Los abusones se meten con los niños impopulares

Otra tremendísima revelación que llega desde la universidad holandesa de Groningen. El sociólogo René Veenstra encuestó a 480 estudiantes de 26 escuelas primarias de todo el país para analizar qué tipo de perfiles prefieren los abusones. Resultado: niños impopulares y con pocas opciones de ser defendidos por sus compañeros.

Antes, Veenstra ya había incluido también a los homosexuales y a aquellos con pocas habilidades sociales como más proclives a ser acosados por sus compañeros de clase. En realidad, este sociólogo lleva más de 10 años estudiando el bullying desde todos los puntos de vista imaginables, tratando de encontrar qué aspectos convierten a un niño en acosador o en víctima.

Los resultados hasta el momento son muy interesantes, ya que Veenstra describe el bullying no sólo como una relación entre abusón y víctima, sino como un asunto estratégico con muchas implicaciones sociales, y donde el resto de la clase elige si ayuda al abusón, defiende a la víctima o permanece al margen.

Spiderman no existe

De esta noticia de principios de 2016 ya nos hicimos eco en Prodigios. Lo que estos investigadores de Cambridge quisieron poner a prueba es que, mirando el ejemplo del gecko, cuanto más grande fuera una persona más almohadillas pegajosas necesitaría para poder mantenerse pegado en una pared.

En resumen, que el gecko es el animal más grande que puede pegarse y caminar por una pared vertical, porque un hombre necesitaría que el 40% de su cuerpo estuviese formado por almohadillas adhesivas. ¿Pero para qué sirve todo esto?

Spiderman sería, sencillamente, demasiado grande para trepar.

Spiderman sería, sencillamente, demasiado grande para trepar.

Según el zoólogo David Labonte, "nuestro estudio enfatiza la importancia de la escala para la adhesión animal, y también es esencial para mejorar el rendimiento de los adhesivos en áreas mucho mayores". Es decir, que lo que aprendamos de los geckos nos servirá para desarrollar mejores pegamentos, que puedan ser poderosos pero, al mismo tiempo, controlables.

A los presos no les gusta estar en la cárcel

La policía hizo una encuesta de satisfacción entre más de 1.000 prisioneros ingleses que cumplían condena en Barnstaple, Torquay y Exeter. Fueron 41 preguntas sobre la limpieza de las instalaciones, la comida o qué tal les trataban. ¿Y saben qué? No estaban cómodos del todo.

Probablemente, muchos de nuestros lectores estarán sorprendidos y enojados por la actitud de los reos, así que no les ahorraremos detalle y trataremos de encontrar deleite en su cabreo.
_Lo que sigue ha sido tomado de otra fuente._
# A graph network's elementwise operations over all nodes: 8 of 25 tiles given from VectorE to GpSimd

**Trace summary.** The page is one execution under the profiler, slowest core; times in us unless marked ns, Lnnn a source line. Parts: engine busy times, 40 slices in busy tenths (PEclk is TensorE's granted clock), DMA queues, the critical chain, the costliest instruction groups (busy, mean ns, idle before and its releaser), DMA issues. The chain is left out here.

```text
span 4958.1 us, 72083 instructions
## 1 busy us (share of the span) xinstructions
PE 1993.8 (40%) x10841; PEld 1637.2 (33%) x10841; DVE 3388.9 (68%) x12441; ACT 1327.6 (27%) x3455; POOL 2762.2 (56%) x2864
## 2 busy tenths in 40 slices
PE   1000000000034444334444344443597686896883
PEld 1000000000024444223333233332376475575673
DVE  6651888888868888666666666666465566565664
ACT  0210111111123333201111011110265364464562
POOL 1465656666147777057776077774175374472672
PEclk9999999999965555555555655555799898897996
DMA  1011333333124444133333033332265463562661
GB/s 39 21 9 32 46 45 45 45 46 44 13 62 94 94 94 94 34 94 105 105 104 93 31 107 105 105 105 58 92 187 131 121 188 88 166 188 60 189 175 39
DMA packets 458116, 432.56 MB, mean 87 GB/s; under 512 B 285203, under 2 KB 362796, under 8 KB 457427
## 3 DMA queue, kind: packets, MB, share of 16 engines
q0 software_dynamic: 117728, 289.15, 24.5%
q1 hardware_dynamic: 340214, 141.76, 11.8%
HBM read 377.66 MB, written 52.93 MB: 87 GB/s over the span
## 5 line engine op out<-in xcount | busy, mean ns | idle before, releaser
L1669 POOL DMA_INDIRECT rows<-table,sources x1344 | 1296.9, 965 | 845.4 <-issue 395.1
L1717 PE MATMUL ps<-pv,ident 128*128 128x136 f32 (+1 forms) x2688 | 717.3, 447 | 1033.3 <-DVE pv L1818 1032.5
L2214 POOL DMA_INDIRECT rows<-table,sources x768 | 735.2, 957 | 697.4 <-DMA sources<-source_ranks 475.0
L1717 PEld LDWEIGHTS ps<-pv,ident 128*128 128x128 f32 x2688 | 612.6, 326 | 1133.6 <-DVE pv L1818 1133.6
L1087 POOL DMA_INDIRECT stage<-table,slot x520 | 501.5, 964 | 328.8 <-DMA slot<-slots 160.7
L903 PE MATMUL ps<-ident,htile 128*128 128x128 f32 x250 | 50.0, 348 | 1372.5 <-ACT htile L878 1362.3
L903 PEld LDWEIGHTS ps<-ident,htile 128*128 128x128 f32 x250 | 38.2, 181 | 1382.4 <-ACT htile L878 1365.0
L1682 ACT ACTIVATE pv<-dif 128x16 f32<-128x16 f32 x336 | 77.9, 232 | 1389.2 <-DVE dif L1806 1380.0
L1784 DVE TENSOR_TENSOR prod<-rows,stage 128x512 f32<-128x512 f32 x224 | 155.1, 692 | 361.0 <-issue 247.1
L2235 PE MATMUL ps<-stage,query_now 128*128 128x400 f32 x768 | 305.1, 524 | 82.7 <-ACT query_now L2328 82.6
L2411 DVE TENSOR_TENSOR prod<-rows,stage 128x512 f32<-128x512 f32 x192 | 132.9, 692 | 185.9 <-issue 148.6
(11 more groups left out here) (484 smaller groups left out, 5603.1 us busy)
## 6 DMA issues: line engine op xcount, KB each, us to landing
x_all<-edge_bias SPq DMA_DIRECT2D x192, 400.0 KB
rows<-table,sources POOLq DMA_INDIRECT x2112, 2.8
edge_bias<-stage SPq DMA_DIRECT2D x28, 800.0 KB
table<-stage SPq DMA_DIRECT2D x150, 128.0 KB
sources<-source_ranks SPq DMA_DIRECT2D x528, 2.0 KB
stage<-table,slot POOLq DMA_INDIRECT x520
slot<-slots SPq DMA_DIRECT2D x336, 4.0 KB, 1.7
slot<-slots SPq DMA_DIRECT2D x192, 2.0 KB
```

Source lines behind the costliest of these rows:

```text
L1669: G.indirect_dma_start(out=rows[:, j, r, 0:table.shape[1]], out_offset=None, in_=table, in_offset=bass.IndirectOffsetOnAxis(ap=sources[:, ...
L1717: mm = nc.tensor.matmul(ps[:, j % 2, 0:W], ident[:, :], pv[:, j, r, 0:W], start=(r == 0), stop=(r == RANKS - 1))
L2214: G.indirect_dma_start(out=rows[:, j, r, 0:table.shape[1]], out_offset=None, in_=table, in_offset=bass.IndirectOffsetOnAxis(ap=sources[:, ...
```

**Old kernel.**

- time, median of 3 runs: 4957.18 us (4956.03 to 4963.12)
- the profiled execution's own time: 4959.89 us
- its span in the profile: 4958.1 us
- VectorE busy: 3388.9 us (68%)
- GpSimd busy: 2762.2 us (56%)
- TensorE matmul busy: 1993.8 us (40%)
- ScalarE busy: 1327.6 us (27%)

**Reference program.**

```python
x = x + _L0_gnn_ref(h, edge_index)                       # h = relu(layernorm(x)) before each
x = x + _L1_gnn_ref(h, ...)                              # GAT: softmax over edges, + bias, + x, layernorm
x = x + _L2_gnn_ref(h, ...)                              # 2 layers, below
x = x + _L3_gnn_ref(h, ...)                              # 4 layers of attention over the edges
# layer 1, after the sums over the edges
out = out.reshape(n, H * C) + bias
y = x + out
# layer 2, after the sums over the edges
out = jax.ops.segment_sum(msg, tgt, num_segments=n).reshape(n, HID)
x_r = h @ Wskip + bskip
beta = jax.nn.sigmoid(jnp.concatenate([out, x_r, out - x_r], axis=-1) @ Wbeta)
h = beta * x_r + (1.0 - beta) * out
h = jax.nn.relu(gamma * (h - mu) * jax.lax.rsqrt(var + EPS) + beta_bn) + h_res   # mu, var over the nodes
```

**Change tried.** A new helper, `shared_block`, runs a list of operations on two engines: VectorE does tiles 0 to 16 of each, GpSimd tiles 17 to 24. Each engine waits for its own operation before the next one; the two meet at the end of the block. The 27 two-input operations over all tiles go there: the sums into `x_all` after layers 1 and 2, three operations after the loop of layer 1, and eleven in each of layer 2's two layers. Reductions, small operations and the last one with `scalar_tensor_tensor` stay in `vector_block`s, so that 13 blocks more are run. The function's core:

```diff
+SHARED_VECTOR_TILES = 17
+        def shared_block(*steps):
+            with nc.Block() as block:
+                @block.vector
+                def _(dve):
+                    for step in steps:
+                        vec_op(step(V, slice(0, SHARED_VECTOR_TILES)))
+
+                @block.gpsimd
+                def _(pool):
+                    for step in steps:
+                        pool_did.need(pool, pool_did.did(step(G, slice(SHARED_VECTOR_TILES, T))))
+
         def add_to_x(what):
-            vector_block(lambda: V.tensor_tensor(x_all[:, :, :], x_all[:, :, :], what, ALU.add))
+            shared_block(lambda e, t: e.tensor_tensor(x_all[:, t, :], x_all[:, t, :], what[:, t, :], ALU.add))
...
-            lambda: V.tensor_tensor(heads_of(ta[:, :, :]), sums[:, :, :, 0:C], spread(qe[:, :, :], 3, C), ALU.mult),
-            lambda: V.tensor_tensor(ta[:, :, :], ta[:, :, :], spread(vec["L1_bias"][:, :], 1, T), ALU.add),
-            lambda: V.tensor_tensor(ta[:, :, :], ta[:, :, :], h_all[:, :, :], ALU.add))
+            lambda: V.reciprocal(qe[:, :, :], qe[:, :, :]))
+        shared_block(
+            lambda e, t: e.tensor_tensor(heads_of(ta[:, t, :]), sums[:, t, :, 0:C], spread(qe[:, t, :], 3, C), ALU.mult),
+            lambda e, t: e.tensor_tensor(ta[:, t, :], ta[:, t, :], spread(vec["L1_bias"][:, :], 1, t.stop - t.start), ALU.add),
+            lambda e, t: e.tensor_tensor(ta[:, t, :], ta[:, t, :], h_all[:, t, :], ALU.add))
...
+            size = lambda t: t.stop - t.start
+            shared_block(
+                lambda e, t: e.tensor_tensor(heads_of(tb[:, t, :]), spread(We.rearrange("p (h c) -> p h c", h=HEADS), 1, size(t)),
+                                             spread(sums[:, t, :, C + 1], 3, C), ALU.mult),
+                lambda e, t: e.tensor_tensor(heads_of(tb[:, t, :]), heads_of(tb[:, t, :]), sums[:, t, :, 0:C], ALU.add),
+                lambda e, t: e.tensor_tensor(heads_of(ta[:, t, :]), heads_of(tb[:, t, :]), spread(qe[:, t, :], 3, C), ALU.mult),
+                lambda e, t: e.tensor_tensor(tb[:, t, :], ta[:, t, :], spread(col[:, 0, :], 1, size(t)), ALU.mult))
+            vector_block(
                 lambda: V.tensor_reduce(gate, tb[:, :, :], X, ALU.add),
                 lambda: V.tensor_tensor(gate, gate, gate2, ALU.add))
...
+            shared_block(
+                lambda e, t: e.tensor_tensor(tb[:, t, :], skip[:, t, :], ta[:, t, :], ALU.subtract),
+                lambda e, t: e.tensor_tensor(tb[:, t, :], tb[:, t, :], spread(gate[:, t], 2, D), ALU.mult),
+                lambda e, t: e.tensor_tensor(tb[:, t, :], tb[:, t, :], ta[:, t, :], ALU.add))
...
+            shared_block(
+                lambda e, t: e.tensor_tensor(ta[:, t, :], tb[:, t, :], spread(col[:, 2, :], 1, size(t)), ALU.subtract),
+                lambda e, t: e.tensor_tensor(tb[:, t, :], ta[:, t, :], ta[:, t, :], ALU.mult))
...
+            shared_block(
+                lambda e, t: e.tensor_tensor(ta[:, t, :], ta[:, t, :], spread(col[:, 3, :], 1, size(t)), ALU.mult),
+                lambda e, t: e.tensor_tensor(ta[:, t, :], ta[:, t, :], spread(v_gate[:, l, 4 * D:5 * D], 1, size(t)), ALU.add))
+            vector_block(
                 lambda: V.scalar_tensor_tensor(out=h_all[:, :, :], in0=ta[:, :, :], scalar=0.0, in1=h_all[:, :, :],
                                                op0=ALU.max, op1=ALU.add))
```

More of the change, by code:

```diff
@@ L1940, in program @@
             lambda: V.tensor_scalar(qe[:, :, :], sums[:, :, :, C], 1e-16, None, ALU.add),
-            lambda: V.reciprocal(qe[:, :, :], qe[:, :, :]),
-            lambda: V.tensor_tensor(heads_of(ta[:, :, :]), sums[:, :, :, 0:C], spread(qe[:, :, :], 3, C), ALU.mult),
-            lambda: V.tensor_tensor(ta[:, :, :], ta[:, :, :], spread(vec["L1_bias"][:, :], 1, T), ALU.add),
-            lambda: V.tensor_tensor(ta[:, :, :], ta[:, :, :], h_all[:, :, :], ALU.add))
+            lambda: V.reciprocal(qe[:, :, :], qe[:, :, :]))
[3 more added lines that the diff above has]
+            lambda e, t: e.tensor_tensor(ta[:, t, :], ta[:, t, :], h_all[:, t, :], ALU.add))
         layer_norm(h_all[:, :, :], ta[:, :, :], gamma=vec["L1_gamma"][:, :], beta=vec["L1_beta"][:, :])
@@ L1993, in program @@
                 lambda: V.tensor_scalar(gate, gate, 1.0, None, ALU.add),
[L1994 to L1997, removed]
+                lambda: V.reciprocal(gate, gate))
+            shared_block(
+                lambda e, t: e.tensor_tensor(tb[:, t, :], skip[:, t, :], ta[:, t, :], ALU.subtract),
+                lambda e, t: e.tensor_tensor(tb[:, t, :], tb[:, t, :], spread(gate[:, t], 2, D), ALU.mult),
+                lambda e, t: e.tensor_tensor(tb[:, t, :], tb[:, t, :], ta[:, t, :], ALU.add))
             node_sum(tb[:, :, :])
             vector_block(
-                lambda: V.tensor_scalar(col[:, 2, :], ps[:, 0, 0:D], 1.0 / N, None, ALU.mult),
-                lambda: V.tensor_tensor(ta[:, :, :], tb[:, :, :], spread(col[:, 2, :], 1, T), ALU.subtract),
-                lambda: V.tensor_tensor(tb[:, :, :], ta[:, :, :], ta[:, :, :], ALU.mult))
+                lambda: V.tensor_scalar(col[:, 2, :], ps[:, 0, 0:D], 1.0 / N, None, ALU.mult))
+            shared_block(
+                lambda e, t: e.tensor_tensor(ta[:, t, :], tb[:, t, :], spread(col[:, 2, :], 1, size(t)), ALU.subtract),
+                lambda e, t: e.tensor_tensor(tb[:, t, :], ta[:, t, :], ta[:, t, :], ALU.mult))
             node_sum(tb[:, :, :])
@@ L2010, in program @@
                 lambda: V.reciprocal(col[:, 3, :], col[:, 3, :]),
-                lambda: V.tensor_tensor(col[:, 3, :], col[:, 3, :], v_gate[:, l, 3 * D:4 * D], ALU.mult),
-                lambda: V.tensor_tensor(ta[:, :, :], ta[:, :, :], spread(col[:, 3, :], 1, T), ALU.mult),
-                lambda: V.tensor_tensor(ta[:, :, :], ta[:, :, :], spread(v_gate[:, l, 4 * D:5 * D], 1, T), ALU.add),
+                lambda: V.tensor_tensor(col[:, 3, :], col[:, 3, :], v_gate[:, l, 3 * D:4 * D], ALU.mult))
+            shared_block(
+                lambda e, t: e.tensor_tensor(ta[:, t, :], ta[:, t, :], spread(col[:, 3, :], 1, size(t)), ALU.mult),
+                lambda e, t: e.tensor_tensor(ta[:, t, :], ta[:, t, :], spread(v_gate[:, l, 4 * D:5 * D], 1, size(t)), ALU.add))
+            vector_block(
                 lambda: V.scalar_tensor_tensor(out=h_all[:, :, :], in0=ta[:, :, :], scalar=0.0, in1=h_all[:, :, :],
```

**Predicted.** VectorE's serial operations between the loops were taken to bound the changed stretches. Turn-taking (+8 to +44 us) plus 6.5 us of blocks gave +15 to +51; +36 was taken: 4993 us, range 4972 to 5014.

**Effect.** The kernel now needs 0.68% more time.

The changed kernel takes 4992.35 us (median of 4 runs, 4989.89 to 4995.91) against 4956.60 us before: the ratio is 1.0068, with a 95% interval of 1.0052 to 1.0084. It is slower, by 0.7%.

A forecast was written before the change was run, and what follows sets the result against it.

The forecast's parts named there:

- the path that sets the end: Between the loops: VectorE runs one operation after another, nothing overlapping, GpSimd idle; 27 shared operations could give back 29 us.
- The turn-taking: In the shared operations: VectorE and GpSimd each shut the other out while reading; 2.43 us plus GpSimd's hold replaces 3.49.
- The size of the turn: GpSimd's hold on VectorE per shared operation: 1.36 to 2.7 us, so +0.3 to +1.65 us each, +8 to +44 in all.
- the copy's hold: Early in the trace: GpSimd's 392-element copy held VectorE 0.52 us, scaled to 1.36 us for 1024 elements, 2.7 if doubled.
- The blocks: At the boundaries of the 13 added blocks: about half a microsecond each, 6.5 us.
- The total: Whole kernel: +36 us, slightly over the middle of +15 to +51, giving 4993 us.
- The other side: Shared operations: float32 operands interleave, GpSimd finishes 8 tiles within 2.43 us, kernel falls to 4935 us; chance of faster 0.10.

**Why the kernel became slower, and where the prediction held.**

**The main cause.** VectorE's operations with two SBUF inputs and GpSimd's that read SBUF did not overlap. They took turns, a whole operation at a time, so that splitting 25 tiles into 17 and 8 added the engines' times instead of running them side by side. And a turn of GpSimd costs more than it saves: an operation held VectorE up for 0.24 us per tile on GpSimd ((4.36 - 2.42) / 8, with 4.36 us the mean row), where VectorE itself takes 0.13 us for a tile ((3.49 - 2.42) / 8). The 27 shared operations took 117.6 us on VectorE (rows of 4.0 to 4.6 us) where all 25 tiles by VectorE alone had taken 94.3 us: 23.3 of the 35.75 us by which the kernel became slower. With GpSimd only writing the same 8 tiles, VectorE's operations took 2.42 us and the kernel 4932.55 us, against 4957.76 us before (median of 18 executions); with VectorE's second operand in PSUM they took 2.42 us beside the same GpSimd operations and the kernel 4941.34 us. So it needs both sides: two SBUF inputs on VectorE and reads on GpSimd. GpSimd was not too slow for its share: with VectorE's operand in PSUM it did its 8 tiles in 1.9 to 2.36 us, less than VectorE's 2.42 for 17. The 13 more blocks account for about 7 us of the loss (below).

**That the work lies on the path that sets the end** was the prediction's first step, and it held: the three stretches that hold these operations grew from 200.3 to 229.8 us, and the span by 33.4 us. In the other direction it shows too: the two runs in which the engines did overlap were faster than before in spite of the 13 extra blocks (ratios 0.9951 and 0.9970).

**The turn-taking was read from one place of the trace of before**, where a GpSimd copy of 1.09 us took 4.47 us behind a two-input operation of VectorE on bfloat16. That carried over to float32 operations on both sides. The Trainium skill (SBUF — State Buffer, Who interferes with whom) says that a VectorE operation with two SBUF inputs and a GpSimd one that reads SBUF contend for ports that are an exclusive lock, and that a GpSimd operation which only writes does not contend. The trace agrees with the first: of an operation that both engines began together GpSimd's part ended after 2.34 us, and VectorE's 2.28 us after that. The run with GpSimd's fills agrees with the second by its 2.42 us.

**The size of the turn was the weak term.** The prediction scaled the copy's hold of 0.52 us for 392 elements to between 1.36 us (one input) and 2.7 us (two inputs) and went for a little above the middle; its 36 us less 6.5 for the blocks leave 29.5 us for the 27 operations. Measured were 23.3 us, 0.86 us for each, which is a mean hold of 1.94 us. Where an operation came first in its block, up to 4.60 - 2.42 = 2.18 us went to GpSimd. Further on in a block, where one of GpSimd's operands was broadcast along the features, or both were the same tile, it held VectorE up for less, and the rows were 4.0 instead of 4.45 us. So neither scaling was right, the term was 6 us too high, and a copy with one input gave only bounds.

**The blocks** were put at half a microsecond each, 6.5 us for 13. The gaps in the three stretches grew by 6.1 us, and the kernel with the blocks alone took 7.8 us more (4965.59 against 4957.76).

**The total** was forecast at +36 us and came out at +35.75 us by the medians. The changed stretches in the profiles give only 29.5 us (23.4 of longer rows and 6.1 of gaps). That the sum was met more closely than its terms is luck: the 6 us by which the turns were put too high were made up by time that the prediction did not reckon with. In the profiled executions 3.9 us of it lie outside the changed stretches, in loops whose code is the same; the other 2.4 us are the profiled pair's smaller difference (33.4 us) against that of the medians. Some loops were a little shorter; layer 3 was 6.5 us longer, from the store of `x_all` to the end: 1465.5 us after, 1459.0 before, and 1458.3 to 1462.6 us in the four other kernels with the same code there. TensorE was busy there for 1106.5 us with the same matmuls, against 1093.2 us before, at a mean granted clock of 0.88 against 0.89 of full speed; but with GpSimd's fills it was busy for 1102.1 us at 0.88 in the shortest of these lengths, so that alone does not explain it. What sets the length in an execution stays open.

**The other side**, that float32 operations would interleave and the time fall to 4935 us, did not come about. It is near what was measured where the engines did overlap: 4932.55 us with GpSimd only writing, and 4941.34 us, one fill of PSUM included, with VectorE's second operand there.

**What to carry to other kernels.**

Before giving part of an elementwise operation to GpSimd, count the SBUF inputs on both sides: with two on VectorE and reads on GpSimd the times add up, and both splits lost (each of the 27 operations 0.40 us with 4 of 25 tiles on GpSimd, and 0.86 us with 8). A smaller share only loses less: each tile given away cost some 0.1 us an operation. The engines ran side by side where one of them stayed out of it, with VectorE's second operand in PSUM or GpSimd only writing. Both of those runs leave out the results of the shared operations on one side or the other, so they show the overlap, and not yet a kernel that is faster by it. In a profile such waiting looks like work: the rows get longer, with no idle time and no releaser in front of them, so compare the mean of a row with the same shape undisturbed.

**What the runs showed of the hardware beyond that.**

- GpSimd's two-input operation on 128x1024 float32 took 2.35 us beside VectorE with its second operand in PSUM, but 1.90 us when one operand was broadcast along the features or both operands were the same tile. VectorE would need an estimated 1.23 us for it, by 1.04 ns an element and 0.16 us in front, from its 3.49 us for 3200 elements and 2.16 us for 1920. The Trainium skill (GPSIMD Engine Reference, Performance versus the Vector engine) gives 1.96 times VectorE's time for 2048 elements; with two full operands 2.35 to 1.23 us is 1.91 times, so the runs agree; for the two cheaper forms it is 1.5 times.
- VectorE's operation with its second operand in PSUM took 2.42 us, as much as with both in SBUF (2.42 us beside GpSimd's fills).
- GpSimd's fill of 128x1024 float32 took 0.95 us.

Estos presos, condenados por delitos tales como el robo, la extorsión o el asesinato, exigían en la encuesta comida más sabrosa, un mejor servicio de bebidas, más variedad en los periódicos que los responsables penitenciarios les ofrecían y algún que otro descanso para poder salir al patio a fumar.

Entre las quejas más comunes están que en las celdas la calefacción está demasiado alta o entra demasiada luz a través de la ventana. Hay que señalar que éste no es un estudio al uso, ya que toda esta información es, a priori, confidencial, pero parte de ella fue liberada cuando la Asociación de la Prensa británica interpuso una petición de acceso a la información pública.

De los 60 comentarios que se obtuvieron, puede que el más inquietante venga de una joven reclusa veinteañera, que al más puro estilo Tripadvisor, destacó que le tocó un sargento con una voz "muy sexy", y añadía: "volveré".